The purpose of this project is to carry out an analysis of variance for a study of injuries in car crashes. Your job this time is to provide a report for a statistical collaborator who is working with you on the project, so you should include both mathematical formulas and data analysis results.
Stock automobiles containing dummies in the driver and front passenger seats crashed into a wall at 35 miles per hour. National Transportation Safety Board officials collected information how the crash affected the dummies. The injury variables describe the extent of head injuries and chest deceleration. The datafile also contains information on the type and safety features of each crashed car.
The main question of interest here is what effects the car features have on injury, and whether or not the features interact. One way to evaluate the relationship between car features and crash injuries is using ANOVA with an injury variable as the response. You may have to transform the values to a normal distribution (using the log, for example). You will also want to be careful to code the categorical variables as factors, even though the values may look numeric.
To download the data, go to http://www.isrec.isb-sib.ch/~darlene/data/Crash.data
The size variable abbreviations correspond to: compact (comp), heavy (hev), lightweight (lt), medium (med), minivan (mini), multi-purpose (mpv), pick-up truck (pu) and van.

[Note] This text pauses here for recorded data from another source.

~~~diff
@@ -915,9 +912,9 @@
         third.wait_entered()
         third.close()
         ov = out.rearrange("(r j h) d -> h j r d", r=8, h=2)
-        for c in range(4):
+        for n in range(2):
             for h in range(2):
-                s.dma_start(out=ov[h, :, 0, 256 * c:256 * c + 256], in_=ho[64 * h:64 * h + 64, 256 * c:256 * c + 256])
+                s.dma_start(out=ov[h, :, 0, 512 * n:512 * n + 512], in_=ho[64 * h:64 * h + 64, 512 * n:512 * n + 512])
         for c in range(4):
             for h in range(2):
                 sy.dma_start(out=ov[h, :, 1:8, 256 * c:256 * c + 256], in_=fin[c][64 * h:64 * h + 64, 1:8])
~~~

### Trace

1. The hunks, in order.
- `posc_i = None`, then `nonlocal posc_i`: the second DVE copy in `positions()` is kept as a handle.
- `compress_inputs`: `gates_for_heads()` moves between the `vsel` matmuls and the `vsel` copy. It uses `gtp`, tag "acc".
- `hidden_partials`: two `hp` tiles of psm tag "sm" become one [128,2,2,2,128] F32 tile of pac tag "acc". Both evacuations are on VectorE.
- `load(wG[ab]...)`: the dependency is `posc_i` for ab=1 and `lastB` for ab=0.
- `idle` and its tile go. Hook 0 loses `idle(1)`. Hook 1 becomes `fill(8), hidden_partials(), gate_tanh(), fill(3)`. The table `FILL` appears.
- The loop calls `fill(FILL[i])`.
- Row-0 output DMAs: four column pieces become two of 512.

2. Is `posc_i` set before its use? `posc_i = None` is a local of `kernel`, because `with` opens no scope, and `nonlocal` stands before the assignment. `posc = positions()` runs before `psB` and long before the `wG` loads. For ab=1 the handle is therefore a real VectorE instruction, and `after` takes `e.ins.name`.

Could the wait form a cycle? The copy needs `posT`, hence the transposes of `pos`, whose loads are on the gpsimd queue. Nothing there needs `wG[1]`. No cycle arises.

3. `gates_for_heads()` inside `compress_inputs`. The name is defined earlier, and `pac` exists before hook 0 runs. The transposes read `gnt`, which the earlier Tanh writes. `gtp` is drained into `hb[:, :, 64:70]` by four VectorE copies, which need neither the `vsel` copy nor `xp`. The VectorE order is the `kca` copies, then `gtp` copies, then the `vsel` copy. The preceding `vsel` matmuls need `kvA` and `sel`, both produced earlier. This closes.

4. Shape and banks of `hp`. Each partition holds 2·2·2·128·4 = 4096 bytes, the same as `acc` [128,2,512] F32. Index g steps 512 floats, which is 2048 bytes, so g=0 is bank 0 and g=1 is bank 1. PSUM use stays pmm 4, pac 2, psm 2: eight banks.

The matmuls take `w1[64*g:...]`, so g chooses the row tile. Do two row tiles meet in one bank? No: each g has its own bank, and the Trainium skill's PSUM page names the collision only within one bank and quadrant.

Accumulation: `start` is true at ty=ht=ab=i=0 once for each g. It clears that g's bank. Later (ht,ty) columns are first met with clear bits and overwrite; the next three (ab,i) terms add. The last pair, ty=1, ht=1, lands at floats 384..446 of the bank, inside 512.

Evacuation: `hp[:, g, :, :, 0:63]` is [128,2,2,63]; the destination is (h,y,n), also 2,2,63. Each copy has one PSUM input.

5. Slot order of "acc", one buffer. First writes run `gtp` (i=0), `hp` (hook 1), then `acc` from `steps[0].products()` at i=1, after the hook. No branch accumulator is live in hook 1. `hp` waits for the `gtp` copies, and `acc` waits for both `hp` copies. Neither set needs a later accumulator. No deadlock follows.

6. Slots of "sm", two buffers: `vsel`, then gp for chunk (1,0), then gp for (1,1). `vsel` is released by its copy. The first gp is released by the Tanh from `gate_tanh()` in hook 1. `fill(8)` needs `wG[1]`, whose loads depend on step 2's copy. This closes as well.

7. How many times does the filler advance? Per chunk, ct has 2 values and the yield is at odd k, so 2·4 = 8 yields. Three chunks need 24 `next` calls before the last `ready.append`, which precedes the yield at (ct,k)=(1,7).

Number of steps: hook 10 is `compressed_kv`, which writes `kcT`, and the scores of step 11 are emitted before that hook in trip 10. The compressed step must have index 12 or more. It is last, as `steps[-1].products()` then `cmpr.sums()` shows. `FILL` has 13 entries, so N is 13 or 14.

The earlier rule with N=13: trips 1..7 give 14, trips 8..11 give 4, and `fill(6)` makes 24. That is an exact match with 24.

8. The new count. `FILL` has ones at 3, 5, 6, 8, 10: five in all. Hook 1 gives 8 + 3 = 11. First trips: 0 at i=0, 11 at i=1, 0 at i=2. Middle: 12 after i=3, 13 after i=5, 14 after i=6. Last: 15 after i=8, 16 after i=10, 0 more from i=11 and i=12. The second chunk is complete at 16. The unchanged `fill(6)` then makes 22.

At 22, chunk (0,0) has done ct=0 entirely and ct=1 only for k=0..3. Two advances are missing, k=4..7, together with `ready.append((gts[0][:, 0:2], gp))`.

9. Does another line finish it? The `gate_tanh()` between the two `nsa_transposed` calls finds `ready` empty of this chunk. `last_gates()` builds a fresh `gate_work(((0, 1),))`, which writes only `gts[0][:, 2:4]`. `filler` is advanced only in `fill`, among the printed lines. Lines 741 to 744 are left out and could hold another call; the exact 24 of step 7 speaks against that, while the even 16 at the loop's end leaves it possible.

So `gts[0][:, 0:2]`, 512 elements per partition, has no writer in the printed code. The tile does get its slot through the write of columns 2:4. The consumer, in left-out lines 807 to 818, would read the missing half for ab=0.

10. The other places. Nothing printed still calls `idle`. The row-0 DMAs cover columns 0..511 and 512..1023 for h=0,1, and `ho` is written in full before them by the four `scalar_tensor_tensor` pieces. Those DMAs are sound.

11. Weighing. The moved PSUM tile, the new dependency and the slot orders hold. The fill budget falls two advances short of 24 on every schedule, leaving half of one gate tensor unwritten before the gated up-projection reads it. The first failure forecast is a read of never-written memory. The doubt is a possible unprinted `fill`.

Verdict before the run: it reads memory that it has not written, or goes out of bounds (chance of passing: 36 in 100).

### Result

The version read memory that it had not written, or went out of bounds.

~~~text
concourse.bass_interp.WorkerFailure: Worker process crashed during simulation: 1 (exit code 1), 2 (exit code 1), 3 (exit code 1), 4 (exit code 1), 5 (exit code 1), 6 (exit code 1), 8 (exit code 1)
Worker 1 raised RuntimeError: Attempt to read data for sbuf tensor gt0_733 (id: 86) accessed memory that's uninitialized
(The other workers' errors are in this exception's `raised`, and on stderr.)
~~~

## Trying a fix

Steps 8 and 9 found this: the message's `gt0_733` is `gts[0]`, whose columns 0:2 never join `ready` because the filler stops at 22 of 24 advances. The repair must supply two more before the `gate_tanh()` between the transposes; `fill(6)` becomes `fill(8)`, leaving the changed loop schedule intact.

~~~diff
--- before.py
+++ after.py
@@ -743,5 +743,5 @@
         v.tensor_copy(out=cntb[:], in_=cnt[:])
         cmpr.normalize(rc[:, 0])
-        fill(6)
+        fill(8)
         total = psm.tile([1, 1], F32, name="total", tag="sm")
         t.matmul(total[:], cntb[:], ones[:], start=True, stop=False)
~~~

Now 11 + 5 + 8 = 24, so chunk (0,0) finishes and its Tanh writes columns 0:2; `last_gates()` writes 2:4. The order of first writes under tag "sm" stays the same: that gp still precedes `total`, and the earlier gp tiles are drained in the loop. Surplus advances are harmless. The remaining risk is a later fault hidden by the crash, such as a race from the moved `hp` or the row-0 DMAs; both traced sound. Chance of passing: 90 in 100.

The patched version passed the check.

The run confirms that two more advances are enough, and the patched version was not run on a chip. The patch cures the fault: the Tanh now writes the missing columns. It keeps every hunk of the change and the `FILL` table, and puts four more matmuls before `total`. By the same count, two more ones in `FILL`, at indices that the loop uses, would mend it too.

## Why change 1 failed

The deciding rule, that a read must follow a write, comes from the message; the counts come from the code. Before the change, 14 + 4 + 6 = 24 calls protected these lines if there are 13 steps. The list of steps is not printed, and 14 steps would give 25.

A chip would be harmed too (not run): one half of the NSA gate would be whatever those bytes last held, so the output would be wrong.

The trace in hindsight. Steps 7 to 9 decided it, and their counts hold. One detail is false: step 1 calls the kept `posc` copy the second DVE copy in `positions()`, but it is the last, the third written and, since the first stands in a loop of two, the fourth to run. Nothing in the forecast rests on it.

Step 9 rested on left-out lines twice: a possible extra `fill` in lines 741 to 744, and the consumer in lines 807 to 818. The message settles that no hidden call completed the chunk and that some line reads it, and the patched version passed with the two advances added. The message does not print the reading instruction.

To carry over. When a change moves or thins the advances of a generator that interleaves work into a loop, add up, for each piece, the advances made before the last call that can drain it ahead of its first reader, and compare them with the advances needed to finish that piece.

Before jumping in and making anova tables, it is a good idea to look at a few data plots. Read the data into R (below I have called the R data set crash). What happens if you type
plot(crash)
How many levels does each factor variable have? Because the variables are factors taking on only a small number of values, other plots are more useful here. Try looking at mean value of each injury type for each of the factors and, to check whether there appear to be distributional problems with the data, also look at median weight for each factor:
?plot.design
Do the data appear to be very skewed, or have many outliers?

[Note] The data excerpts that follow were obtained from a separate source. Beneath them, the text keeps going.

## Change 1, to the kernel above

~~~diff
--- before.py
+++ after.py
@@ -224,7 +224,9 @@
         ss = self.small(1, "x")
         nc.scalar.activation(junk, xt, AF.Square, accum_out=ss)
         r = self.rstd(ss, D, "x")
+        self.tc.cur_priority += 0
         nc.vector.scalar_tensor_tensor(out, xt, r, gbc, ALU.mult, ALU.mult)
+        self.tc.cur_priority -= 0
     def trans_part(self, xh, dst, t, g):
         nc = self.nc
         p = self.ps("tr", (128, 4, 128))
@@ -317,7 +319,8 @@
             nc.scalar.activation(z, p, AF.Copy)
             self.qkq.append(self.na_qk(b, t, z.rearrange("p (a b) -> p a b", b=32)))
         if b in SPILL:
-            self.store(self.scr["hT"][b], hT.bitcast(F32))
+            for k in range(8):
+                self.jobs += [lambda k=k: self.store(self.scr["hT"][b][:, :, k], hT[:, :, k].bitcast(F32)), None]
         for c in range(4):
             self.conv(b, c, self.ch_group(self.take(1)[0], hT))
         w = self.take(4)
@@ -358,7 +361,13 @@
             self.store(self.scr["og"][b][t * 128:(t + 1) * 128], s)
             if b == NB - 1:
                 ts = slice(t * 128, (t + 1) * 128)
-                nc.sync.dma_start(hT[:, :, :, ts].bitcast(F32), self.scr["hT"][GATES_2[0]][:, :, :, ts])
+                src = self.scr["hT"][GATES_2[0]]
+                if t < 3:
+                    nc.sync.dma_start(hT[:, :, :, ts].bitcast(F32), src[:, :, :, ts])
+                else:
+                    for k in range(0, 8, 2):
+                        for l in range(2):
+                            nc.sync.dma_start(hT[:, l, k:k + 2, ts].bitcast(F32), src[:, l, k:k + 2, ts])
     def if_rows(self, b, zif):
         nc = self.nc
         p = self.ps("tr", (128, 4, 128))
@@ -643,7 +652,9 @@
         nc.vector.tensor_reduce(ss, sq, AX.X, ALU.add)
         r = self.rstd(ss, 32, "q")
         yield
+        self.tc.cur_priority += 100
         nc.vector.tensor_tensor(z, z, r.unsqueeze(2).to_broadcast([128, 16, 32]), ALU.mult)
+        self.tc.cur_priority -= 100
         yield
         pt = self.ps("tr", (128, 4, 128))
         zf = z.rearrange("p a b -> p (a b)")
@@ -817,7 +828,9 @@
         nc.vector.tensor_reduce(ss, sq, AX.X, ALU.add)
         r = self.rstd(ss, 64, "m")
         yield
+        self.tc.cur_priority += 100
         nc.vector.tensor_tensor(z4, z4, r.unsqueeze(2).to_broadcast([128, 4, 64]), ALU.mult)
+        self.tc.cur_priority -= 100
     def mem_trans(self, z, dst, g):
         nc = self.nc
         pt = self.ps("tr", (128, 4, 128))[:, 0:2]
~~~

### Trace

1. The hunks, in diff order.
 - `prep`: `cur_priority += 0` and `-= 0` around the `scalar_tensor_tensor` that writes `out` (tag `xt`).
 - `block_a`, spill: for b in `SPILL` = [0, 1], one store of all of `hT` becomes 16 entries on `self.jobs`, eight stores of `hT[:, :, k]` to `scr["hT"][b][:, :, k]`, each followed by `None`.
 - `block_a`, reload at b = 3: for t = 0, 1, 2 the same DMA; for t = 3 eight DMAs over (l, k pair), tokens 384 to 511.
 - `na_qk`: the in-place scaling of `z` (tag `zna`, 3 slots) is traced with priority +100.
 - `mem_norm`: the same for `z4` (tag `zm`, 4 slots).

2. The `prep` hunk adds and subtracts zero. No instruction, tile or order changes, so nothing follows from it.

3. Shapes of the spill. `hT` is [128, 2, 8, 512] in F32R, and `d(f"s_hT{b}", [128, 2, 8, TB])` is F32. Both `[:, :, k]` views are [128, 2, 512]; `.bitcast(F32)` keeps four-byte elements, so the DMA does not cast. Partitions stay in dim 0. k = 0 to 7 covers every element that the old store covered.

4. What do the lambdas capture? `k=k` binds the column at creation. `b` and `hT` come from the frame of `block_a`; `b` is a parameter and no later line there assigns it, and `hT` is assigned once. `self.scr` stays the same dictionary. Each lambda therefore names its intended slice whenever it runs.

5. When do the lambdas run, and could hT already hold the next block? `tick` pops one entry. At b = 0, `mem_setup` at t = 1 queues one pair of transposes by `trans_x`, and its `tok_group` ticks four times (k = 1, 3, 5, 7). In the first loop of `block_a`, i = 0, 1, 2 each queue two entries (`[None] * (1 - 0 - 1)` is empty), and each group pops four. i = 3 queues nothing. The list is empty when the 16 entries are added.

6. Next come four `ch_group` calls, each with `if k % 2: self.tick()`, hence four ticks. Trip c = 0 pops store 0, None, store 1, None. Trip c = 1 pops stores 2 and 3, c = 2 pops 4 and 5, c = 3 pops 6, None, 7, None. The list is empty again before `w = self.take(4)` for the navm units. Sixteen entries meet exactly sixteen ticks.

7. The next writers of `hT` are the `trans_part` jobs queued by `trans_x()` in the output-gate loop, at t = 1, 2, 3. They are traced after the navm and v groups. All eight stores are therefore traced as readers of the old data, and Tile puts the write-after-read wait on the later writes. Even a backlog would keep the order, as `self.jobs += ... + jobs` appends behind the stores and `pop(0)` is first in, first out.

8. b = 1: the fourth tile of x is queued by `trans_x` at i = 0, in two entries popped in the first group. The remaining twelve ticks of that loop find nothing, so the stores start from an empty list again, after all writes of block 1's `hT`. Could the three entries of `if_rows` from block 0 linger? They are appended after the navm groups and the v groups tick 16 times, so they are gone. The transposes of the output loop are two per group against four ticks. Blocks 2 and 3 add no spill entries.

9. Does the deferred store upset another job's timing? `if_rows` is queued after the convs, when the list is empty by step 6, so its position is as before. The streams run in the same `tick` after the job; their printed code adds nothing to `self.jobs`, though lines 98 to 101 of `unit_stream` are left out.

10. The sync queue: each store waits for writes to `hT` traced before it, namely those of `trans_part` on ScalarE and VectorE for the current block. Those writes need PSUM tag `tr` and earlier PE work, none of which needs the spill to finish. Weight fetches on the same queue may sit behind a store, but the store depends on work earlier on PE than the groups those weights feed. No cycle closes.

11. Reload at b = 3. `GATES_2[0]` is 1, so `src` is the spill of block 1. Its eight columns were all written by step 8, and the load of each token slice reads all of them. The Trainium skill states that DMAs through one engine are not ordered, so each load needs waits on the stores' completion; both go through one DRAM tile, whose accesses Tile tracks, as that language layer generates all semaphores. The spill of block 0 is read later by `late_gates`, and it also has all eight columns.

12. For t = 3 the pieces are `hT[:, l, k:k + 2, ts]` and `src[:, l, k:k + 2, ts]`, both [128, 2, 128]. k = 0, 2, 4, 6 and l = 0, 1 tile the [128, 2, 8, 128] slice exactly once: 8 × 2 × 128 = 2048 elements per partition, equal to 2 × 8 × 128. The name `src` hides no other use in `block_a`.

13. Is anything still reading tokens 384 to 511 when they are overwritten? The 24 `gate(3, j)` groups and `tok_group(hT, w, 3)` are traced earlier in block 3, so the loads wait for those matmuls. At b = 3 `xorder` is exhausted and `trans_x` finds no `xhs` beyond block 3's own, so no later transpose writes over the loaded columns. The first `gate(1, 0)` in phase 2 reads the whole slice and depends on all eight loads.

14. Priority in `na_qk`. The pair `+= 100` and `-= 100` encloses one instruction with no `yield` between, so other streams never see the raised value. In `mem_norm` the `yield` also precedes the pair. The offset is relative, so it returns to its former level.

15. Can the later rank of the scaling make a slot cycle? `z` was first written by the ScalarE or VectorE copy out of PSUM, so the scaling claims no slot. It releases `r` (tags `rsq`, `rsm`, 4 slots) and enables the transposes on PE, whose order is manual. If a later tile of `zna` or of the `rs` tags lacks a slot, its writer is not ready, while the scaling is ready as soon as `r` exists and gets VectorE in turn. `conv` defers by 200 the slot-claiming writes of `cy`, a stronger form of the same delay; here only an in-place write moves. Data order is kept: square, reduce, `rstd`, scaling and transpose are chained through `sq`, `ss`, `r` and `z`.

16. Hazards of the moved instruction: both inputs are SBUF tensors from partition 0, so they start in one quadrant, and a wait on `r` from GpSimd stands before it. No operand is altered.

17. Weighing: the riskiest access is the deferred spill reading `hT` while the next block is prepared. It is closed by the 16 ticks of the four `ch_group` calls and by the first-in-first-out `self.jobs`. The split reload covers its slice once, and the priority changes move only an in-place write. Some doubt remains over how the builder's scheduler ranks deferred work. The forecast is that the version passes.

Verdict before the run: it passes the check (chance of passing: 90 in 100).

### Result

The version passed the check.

Another useful way to look at the data is to make boxplots of injury values for Head for each factor; e.g., (you will of course put titles on your plots!):
attach(crash) par(mfrow=c(2,2))
# to set up the plotting region
boxplot(Head ~ Protection)
boxplot(Head ~ Doors)
boxplot(Head ~ Year)
boxplot(Head ~ Type)
Does the variability of observations for different levels within a factor look similar? What about the averages?
You will need to carry out a thorough preliminary analysis of the data to determine which factors should remain in a final model explaining each injury type. The function aov or lm will be useful for fitting the model. Say your anova is crash.aov (or crash.lm), you can get a summary with
summary(crash.aov)
Which interactions appear to be significant? Which main effects? For each interaction, look at an interaction plot (?interaction.plot).
How can you interpret these plots?
What would you suggest as a final model? To explore this, the function stepAIC from the MASS package should be useful.
In your report, include results from any relevant analyses as well as the final model explaining Head, along with any recommendations you can give based on your results.
Your report can be in English or French. Please include .tex and R command files (or .Rnw file if you have used one) and .pdf file. Please follow the naming convention: surname3.tex, etc. (e.g. my files would be goldstein3.Rnw, goldstein3.pdf). For full re-write privileges, please email your report files to me (darlene.goldstein at epfl.ch) by Monday 15 November 2010.